**Exercise aim:** Gather each line of the records where "store" appears.

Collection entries
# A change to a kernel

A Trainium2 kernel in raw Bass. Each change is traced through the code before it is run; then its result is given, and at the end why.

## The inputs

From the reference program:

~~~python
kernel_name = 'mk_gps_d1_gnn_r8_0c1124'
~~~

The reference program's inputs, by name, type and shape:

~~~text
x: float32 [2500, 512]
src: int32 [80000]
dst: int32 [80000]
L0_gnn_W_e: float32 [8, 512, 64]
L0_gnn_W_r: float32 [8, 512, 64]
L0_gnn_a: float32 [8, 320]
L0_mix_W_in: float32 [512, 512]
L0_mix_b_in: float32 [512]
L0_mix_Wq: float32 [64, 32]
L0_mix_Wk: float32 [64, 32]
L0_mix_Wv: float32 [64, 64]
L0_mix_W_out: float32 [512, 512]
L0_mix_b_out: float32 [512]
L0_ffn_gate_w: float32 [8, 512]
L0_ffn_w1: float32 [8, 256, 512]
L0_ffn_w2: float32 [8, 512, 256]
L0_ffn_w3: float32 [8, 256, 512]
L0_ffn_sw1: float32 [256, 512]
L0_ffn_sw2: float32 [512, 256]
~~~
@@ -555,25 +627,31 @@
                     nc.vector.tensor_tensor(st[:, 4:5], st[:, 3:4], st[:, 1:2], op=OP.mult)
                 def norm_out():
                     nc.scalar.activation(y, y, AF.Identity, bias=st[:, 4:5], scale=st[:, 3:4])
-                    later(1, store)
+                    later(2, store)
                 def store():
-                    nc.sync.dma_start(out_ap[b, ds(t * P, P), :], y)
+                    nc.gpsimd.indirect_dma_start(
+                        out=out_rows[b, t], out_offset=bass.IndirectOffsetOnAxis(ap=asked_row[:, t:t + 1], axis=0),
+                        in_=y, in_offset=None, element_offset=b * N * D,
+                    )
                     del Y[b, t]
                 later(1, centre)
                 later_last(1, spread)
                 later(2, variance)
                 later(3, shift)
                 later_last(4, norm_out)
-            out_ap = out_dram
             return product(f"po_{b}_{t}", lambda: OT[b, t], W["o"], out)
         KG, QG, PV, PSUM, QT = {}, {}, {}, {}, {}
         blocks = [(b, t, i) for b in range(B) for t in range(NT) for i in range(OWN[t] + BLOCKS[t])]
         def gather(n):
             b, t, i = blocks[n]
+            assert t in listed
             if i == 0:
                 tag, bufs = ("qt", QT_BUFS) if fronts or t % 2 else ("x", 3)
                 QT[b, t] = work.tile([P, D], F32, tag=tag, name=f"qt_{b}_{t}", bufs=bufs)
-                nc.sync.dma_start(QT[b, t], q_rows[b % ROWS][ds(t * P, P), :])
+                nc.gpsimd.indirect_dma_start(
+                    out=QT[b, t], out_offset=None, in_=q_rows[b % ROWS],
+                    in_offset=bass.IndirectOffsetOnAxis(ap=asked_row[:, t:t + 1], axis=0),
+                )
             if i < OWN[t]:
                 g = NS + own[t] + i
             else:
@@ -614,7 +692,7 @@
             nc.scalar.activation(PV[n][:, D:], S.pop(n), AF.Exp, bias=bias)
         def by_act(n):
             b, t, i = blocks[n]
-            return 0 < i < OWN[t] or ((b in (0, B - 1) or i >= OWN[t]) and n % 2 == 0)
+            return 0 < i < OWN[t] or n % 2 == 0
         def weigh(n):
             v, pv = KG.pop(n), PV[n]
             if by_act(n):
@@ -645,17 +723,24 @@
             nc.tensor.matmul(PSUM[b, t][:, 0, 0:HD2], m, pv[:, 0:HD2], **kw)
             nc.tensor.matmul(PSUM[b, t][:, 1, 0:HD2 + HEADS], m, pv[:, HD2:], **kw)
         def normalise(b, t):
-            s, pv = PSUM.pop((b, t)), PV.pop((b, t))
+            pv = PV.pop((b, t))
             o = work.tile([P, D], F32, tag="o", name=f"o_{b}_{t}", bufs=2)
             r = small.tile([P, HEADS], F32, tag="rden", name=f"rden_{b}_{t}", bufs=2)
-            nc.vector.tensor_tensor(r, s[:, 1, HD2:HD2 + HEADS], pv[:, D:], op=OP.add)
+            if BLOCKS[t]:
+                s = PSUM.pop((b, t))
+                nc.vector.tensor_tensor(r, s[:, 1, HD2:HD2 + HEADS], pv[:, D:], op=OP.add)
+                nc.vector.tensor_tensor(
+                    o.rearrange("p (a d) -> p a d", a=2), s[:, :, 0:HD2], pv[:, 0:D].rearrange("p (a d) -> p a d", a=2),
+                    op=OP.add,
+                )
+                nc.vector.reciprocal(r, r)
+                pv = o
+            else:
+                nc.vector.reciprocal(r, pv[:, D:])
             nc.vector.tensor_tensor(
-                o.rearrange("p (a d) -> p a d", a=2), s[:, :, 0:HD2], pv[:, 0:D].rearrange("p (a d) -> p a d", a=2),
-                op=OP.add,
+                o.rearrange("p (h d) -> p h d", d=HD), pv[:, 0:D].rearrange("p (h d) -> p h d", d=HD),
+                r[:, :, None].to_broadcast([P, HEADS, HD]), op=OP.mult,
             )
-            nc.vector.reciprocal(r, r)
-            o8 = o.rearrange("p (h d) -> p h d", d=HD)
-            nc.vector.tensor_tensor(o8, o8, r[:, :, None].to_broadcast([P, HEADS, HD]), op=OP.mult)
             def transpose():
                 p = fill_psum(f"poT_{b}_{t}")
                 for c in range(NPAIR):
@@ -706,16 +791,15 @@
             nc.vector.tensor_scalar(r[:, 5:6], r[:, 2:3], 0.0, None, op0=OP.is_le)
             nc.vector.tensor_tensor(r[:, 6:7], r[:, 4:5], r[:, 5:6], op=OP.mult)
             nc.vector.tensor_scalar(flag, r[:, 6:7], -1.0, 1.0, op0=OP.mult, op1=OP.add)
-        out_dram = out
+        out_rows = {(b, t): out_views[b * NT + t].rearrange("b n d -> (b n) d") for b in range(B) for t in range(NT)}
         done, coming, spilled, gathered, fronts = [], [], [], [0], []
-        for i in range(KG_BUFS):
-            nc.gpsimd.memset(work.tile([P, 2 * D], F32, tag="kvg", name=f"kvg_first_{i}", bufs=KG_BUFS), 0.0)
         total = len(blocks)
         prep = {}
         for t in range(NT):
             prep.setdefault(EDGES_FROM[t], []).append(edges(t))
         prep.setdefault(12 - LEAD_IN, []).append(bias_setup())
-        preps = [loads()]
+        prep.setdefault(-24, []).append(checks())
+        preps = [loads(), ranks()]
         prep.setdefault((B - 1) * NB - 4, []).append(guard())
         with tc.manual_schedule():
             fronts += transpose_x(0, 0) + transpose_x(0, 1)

**Reply:**
-                    later(1, store)
+                    later(2, store)
                 def store():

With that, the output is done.